The lady whom I didn't quite like talked to me today.
I don't quite like her because in my first encounter with her, she wasn't nice. Then, I had tried to push the chair back a little little bit (she was sitting behind me) and she was cross. She insisted the chair hit her legs... Not likely because it is not like she is that very tall and hence has that very long legs.
Anyway, she asked me with a totally bizarrely-questioning expression as I sat next to her and whipped out my textbook (I have a test on Sat).
"You mean you are learning Japanese for leisure?"
I said yeah.
I thought that answer was telling enough to stop the conversation but she continued,
"So why did you learn Japanese?"
I couldn't stand it; I said "Because I wanted to work in Japan."
She was like...oh...oki.
And she started telling me how she was also learning Japanese for a while because of work but had stopped it because "since the past two years, the Japanese economy has been getting worse."
And she said the trend had occurred for the past twn so years. And now...blar blar blar
I was a bit fed up. Maybe she was being frank. But the way the conversation was structured sounded like she thought I was stiupid to be learning Japanese.

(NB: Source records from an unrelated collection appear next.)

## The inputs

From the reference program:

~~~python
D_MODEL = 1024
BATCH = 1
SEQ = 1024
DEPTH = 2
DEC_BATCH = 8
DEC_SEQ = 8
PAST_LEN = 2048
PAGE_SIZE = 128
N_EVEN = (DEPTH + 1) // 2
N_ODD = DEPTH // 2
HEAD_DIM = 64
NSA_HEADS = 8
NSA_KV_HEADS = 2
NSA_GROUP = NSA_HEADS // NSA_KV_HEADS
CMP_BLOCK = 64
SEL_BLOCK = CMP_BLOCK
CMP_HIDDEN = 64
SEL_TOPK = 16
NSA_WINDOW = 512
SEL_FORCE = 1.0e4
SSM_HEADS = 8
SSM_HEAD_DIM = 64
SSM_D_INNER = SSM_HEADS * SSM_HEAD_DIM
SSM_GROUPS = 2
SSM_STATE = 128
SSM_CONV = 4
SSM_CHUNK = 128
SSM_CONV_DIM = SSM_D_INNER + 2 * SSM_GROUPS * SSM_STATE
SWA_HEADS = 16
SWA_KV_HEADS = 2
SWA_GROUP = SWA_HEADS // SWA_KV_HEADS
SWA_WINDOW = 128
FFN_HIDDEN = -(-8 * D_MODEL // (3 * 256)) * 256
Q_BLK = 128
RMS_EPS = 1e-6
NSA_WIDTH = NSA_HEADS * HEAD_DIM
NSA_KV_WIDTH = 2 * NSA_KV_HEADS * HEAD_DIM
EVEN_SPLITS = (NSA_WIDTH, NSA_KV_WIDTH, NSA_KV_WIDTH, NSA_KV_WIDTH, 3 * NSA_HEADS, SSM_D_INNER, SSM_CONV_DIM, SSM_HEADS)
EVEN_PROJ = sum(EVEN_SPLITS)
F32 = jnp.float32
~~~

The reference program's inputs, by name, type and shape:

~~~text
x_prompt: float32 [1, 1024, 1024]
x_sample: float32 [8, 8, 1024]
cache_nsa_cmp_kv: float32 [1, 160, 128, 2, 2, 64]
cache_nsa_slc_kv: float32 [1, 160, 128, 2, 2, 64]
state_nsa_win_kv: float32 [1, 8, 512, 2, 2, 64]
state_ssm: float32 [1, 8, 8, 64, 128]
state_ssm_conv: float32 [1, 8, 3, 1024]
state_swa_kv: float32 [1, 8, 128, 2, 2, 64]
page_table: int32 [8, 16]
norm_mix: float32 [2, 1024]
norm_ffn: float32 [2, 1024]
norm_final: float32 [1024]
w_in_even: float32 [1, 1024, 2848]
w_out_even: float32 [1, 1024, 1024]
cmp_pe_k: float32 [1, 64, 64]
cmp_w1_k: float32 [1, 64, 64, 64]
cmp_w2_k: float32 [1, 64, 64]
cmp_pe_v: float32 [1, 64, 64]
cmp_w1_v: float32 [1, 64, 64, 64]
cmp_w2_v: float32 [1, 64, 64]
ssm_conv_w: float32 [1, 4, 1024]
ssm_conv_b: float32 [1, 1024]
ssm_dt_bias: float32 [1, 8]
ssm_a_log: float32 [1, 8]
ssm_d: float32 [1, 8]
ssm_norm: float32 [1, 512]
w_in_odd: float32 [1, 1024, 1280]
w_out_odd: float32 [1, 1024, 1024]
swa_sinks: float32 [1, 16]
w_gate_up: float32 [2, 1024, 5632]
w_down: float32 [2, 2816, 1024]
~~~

Ok fine. Maybe I read too much into it. Maybe I am just imagining that she is trying to impose her opinions on the things I am doing.
And I told her...Japan has a few good authors. And the movies are funny. The songs are nice.

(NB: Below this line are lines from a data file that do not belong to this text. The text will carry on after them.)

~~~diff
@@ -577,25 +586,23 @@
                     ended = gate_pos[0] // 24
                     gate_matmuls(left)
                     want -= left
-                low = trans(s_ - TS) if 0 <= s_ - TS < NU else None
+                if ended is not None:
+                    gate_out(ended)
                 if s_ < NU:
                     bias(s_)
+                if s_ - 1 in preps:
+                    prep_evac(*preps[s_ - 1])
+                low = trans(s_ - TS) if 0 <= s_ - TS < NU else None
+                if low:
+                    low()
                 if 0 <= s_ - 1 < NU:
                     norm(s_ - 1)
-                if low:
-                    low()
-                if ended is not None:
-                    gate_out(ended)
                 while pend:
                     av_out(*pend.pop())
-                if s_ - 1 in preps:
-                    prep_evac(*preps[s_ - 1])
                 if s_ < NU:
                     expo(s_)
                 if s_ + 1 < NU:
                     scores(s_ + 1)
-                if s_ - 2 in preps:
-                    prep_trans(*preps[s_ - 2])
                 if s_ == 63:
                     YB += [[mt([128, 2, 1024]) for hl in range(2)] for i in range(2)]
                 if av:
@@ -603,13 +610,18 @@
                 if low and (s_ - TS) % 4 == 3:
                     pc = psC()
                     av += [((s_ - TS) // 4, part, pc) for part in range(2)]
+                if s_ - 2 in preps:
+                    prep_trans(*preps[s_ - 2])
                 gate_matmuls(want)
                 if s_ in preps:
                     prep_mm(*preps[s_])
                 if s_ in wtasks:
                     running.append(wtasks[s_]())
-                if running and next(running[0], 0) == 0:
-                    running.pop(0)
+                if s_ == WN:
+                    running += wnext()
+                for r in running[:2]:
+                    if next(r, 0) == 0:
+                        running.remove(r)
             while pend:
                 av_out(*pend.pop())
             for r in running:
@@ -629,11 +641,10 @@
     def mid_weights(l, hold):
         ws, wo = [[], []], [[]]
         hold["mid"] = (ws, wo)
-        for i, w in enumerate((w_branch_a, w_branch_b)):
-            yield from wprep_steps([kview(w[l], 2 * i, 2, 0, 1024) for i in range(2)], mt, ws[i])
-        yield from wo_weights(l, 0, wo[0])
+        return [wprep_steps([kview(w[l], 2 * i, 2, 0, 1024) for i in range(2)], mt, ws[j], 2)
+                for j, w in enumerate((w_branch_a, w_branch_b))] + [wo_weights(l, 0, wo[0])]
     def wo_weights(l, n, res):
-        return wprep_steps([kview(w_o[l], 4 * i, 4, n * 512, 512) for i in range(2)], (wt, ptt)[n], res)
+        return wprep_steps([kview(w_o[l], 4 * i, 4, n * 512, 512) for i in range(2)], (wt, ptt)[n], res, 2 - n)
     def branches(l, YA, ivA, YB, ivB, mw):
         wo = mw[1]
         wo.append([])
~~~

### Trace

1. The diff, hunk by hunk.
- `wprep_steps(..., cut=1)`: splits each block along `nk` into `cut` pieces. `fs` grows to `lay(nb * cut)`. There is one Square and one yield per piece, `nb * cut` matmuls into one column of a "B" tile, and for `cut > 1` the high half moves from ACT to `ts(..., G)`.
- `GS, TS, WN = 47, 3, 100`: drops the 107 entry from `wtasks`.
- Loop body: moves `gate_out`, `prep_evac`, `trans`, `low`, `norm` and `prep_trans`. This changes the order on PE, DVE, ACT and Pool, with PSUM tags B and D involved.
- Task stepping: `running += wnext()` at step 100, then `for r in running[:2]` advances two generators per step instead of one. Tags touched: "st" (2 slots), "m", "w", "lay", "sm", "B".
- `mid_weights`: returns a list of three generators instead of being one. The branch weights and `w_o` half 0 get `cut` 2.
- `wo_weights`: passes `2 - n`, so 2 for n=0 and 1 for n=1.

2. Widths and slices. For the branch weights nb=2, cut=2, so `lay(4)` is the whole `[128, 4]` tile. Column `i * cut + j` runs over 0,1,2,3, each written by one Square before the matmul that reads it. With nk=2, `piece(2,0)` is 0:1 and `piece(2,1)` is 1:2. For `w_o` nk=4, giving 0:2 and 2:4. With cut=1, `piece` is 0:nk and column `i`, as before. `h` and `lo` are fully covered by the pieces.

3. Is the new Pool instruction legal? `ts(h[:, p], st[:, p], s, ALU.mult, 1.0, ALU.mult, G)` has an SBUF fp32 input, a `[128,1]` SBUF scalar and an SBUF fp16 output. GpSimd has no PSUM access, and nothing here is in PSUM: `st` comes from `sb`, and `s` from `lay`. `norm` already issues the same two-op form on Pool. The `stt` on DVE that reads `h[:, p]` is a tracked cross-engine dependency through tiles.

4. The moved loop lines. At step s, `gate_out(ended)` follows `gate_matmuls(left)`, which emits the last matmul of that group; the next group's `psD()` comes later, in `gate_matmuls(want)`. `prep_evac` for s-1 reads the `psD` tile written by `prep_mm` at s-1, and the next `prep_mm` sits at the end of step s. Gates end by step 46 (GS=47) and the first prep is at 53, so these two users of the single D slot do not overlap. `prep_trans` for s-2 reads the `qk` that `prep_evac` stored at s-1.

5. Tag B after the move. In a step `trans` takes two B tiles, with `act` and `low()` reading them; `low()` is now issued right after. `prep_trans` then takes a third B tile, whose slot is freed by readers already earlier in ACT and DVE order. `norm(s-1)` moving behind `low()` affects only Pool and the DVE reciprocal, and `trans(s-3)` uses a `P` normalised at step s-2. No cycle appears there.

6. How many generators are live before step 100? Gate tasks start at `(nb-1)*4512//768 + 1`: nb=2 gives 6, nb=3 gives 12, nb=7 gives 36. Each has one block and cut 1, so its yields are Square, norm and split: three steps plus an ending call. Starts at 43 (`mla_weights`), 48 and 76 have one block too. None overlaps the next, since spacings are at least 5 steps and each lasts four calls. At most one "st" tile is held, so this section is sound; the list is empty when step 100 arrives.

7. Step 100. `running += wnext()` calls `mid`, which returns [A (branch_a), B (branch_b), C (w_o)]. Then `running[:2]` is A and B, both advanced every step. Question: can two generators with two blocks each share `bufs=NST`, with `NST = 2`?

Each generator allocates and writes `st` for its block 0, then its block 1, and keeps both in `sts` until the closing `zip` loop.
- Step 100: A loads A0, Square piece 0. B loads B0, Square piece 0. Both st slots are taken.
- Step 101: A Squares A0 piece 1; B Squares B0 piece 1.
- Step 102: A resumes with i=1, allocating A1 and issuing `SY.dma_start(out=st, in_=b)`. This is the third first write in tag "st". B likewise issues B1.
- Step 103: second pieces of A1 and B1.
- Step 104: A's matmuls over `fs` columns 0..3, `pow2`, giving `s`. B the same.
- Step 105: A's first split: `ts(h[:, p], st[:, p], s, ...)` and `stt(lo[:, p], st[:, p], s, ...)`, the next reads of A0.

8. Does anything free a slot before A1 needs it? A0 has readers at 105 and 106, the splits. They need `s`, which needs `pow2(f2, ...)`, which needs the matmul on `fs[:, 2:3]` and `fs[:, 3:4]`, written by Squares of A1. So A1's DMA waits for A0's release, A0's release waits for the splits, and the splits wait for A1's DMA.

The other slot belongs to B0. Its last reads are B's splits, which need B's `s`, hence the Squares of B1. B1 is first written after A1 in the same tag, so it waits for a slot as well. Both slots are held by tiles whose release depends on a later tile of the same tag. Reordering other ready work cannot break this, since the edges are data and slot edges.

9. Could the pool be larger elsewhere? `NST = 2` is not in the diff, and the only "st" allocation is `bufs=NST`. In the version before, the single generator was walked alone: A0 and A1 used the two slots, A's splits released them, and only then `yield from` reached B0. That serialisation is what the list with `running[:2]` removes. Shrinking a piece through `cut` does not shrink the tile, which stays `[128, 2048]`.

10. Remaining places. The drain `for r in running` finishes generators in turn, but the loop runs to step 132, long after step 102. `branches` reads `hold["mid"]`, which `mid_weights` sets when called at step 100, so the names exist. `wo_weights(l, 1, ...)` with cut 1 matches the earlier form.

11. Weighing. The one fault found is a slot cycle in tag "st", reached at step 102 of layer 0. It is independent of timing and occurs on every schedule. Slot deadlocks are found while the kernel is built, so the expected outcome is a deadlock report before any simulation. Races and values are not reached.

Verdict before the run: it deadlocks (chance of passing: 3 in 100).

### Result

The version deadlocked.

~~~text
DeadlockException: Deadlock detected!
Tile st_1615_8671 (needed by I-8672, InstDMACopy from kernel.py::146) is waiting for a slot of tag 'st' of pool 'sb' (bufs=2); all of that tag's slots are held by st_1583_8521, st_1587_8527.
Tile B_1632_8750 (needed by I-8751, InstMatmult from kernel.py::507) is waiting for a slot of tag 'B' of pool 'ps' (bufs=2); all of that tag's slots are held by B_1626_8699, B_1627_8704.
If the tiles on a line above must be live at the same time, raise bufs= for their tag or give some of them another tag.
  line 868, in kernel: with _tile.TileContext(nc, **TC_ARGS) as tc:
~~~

I wanted to tell her...I would love to be able to read Norwegian Wood in its original written language. But no, I didn't.
...
Sometimes we do things incomprehensible to others.
But that is primarily because we have a different value system, isn't it?

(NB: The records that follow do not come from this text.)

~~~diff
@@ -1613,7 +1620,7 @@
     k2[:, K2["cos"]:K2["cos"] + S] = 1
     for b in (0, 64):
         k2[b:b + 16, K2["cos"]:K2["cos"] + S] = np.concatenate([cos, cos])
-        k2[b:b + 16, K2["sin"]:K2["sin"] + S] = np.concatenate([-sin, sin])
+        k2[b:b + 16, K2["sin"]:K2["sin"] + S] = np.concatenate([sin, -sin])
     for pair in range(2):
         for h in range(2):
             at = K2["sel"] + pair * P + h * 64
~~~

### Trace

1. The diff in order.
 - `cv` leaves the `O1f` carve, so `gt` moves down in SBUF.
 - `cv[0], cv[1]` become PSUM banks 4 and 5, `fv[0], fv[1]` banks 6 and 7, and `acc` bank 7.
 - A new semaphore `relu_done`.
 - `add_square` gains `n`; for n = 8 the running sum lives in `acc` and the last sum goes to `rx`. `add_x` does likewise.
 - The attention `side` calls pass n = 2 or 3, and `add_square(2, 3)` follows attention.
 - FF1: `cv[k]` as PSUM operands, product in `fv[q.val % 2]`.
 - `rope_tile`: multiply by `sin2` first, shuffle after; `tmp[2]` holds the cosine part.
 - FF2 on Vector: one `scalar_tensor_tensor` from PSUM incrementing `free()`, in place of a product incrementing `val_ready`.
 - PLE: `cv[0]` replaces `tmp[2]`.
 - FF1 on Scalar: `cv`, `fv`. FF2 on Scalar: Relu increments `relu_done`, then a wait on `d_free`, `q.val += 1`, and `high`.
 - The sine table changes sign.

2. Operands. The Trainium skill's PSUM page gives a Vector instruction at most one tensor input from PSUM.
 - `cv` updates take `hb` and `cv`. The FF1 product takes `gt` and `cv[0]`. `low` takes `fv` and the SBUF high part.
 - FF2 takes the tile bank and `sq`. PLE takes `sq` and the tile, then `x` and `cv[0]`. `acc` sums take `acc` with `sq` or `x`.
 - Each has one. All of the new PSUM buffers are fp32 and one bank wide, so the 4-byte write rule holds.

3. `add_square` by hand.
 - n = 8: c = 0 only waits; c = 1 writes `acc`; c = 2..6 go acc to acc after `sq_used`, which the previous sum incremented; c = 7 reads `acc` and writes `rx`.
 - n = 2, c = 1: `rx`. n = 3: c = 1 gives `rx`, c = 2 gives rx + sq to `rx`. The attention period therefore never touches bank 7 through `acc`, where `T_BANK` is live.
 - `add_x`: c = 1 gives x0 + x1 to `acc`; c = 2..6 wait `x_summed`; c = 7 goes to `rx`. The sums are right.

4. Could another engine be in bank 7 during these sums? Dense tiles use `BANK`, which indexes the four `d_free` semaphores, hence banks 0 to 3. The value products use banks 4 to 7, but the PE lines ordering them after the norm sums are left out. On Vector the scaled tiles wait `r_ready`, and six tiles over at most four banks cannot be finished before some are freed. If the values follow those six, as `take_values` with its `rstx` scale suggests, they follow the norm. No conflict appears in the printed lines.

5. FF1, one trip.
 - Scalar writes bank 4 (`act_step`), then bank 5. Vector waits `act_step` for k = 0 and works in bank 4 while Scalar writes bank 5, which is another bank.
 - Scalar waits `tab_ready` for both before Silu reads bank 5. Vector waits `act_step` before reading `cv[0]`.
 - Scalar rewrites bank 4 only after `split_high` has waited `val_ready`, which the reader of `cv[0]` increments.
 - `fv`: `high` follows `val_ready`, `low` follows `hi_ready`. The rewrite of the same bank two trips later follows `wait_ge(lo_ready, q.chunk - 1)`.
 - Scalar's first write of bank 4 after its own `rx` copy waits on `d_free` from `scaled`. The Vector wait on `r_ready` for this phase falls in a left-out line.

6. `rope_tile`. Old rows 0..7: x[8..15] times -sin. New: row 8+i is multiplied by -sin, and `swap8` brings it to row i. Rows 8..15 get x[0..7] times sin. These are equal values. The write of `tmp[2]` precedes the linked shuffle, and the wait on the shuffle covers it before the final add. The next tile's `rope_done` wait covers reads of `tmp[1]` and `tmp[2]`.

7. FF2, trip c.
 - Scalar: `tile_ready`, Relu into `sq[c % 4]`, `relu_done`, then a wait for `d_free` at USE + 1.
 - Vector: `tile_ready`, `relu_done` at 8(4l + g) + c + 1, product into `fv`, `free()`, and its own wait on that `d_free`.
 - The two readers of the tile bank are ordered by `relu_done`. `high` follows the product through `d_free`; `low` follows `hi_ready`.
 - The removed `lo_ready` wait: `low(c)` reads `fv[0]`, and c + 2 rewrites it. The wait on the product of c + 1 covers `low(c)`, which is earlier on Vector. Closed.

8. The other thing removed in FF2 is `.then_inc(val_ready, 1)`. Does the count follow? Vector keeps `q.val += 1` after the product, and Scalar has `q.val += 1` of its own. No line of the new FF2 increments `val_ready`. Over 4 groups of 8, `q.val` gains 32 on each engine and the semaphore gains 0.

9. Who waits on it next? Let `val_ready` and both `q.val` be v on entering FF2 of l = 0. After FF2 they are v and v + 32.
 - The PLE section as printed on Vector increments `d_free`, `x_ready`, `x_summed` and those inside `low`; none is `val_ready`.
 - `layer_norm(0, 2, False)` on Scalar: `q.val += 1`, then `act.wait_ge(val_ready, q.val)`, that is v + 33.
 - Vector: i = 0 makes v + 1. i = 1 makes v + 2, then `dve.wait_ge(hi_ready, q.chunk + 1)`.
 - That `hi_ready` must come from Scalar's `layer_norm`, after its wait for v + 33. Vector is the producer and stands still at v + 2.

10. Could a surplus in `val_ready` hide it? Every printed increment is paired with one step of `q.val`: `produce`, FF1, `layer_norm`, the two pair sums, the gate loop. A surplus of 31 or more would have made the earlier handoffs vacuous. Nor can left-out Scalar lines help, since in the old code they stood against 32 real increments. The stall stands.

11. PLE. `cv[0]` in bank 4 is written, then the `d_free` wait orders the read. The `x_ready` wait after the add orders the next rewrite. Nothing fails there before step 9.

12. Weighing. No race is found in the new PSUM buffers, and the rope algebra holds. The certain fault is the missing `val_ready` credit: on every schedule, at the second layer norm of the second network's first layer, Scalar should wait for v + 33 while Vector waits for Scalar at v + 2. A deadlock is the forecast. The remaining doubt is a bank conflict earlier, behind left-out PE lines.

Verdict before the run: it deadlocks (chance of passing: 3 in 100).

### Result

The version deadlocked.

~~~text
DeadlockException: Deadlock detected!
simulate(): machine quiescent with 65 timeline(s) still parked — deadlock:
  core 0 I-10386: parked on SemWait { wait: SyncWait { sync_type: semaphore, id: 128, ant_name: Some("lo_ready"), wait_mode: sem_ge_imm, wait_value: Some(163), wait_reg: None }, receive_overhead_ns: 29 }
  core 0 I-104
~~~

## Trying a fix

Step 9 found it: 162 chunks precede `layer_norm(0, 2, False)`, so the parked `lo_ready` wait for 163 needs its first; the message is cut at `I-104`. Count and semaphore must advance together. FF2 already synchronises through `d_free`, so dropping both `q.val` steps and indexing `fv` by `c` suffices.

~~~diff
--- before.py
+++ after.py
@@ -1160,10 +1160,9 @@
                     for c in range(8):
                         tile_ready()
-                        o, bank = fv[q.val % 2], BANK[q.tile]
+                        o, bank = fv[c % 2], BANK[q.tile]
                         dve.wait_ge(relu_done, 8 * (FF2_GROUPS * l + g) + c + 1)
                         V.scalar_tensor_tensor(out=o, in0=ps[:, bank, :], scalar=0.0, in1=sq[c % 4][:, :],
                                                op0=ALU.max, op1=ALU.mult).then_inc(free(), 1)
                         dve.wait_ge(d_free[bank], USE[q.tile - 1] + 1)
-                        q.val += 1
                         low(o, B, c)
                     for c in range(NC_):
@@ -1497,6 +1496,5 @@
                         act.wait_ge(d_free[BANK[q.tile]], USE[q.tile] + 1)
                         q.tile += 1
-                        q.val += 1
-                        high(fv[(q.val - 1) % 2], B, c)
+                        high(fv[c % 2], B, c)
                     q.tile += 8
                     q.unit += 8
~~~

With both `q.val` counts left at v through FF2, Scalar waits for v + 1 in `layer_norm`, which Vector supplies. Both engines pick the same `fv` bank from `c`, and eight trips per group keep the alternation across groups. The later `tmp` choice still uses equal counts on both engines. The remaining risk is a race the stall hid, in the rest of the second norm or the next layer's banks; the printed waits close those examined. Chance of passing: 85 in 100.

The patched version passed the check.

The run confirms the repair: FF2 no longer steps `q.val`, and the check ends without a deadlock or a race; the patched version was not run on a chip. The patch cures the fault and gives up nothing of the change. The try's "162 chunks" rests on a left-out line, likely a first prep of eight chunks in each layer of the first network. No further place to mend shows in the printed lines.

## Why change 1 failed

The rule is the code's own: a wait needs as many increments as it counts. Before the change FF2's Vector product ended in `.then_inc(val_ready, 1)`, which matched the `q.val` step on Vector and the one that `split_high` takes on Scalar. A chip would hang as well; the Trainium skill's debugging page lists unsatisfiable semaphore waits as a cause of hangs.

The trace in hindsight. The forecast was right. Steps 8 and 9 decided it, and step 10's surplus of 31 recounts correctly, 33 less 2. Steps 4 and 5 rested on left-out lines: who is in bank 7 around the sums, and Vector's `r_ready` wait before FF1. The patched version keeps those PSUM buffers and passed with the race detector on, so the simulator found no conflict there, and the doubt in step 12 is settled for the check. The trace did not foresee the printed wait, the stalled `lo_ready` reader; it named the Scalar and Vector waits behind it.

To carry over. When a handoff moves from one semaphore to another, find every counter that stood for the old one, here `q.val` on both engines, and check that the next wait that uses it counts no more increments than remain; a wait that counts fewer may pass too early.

I am in a small country devoid of natural resources. Pragmatism has been one of the core values instilled unconsciously into my generation.
We measure too many things by its actual value. I am gulity of that.
But I guess it doesn't have to be the value ruling my existence all my life.
If we were always-and only-chasing fads, then I am not sure if my life will mean anything to me in the end.
Then my live is going to be only about work and work and work, since then that will bring me a lot a lot of money, a means which is most pragmatic.
But when I leave the world then, maybe I will be so rich that the only thing I have is money.